• Aim of the task: The expected output is a verbatim reprint of the lines from the beginning of the data that follows through the line that contains "- H5: OC 448".

Data records
* * * *

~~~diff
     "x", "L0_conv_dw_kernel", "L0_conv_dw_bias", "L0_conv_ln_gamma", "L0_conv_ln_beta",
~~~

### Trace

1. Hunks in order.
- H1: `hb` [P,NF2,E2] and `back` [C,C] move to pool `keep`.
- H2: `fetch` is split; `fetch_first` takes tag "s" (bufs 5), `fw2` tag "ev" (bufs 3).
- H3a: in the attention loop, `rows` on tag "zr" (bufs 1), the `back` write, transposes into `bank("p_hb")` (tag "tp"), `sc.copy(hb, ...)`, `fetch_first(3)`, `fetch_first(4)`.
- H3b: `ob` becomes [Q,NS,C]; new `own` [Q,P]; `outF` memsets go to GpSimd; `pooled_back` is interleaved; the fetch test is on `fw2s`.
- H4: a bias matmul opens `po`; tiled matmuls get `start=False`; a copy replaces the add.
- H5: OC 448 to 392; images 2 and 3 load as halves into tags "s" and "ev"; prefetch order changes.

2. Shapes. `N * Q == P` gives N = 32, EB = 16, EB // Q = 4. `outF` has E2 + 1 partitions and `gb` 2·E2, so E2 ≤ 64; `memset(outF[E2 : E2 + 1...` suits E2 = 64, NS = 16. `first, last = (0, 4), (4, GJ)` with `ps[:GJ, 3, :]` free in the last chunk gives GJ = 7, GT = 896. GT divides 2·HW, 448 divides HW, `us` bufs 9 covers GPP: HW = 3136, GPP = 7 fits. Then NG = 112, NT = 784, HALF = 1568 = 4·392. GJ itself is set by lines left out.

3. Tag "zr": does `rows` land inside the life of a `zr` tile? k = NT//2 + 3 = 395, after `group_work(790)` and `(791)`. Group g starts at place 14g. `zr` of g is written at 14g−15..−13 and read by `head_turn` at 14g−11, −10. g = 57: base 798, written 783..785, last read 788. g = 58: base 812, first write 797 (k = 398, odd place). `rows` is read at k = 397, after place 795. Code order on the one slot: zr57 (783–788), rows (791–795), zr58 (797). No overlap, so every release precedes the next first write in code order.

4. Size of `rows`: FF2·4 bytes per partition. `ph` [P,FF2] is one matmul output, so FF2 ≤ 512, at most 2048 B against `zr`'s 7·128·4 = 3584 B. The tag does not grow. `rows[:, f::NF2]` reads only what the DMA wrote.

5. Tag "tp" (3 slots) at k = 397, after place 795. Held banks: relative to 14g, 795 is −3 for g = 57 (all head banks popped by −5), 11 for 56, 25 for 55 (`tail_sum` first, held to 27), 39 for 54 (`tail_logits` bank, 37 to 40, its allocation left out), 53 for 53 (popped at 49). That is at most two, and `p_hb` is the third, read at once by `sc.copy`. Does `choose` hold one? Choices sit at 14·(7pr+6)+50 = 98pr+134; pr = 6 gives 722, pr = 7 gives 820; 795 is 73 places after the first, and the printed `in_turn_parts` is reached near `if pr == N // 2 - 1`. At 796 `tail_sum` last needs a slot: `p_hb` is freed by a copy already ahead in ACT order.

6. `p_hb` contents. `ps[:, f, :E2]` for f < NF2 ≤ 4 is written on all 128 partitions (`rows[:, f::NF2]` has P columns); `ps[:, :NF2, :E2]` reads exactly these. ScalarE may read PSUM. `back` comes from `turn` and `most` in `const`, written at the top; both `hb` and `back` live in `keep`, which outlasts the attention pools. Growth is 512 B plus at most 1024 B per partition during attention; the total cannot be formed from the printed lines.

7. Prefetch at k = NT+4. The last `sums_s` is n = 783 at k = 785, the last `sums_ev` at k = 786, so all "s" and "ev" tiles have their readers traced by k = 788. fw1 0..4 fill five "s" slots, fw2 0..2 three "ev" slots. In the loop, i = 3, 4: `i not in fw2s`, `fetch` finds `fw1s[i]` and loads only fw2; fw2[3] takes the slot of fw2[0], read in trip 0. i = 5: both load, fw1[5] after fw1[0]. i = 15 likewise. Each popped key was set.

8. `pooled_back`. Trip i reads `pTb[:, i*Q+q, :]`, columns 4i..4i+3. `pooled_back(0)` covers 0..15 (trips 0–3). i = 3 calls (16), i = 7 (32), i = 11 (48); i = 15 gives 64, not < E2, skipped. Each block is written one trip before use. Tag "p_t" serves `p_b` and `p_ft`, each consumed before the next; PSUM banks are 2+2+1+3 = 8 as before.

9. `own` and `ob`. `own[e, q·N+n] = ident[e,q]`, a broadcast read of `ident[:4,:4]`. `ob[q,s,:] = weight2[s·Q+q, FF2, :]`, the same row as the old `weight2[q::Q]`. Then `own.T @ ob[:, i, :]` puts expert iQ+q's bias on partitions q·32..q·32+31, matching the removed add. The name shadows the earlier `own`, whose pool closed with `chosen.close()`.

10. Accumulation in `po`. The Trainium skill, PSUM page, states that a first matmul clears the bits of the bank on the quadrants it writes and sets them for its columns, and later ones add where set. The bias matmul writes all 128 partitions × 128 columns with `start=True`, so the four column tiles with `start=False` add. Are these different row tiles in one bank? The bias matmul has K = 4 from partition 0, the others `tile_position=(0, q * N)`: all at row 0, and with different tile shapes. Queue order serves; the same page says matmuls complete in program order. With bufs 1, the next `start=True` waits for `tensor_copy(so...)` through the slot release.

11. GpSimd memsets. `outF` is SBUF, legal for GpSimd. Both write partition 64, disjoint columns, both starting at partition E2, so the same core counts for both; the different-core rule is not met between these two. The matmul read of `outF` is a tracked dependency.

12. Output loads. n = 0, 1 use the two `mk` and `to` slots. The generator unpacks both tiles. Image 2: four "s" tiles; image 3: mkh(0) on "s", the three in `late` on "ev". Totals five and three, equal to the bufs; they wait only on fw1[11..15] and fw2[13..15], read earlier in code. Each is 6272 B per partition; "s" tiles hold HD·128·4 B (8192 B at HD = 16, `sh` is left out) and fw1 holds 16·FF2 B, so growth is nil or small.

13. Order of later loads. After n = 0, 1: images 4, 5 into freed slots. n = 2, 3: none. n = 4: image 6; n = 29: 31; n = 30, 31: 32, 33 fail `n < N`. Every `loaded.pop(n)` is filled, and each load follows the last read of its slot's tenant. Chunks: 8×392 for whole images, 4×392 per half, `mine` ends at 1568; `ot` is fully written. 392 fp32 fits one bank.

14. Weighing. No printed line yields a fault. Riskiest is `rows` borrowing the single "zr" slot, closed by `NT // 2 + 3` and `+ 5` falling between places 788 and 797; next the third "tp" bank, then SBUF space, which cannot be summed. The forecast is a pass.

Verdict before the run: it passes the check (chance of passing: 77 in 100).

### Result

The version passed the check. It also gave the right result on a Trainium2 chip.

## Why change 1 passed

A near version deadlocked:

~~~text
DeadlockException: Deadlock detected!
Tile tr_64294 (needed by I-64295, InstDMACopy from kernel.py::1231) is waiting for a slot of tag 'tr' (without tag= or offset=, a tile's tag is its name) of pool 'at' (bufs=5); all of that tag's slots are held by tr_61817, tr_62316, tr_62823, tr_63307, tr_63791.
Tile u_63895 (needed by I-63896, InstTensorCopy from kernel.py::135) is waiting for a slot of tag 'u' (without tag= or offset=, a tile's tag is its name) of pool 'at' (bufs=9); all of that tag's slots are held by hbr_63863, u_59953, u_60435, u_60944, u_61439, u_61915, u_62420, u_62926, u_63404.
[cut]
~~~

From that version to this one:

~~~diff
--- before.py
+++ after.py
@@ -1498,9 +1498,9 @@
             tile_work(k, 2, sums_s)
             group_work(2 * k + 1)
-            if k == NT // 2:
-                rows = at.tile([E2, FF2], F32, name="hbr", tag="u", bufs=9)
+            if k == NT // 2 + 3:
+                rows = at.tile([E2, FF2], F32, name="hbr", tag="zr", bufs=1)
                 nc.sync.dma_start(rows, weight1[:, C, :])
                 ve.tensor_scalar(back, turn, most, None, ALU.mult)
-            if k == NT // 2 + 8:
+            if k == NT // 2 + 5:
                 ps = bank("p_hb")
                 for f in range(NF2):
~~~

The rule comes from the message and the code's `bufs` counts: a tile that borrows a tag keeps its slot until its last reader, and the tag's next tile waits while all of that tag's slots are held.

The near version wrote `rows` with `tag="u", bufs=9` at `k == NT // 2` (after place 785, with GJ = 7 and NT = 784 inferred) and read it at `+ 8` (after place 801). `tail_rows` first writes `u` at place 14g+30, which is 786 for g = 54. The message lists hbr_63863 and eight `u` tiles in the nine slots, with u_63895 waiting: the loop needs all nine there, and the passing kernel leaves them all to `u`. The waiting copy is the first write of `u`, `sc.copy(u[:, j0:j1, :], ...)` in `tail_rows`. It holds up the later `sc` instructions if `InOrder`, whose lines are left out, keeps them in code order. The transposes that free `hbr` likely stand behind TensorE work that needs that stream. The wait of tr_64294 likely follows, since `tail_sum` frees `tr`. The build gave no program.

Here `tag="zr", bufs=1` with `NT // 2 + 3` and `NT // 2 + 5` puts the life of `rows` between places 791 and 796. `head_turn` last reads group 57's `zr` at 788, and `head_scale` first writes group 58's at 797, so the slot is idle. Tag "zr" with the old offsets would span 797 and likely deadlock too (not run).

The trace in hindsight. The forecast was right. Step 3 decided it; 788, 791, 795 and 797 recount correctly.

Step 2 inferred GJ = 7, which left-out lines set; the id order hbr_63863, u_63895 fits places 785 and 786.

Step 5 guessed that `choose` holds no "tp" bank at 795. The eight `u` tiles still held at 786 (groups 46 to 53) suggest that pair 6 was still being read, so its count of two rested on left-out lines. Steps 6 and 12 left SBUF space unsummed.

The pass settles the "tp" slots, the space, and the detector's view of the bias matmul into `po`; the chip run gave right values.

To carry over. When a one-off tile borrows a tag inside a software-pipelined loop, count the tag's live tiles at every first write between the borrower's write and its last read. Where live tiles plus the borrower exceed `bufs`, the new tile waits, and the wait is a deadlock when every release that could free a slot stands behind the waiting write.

* * * *

• Task solution:
~~~diff
     "x", "L0_conv_dw_kernel", "L0_conv_dw_bias", "L0_conv_ln_gamma", "L0_conv_ln_beta",
~~~

### Trace

1. Hunks in order.
- H1: `hb` [P,NF2,E2] and `back` [C,C] move to pool `keep`.
- H2: `fetch` is split; `fetch_first` takes tag "s" (bufs 5), `fw2` tag "ev" (bufs 3).
- H3a: in the attention loop, `rows` on tag "zr" (bufs 1), the `back` write, transposes into `bank("p_hb")` (tag "tp"), `sc.copy(hb, ...)`, `fetch_first(3)`, `fetch_first(4)`.
- H3b: `ob` becomes [Q,NS,C]; new `own` [Q,P]; `outF` memsets go to GpSimd; `pooled_back` is interleaved; the fetch test is on `fw2s`.
- H4: a bias matmul opens `po`; tiled matmuls get `start=False`; a copy replaces the add.
- H5: OC 448 to 392; images 2 and 3 load as halves into tags "s" and "ev"; prefetch order changes.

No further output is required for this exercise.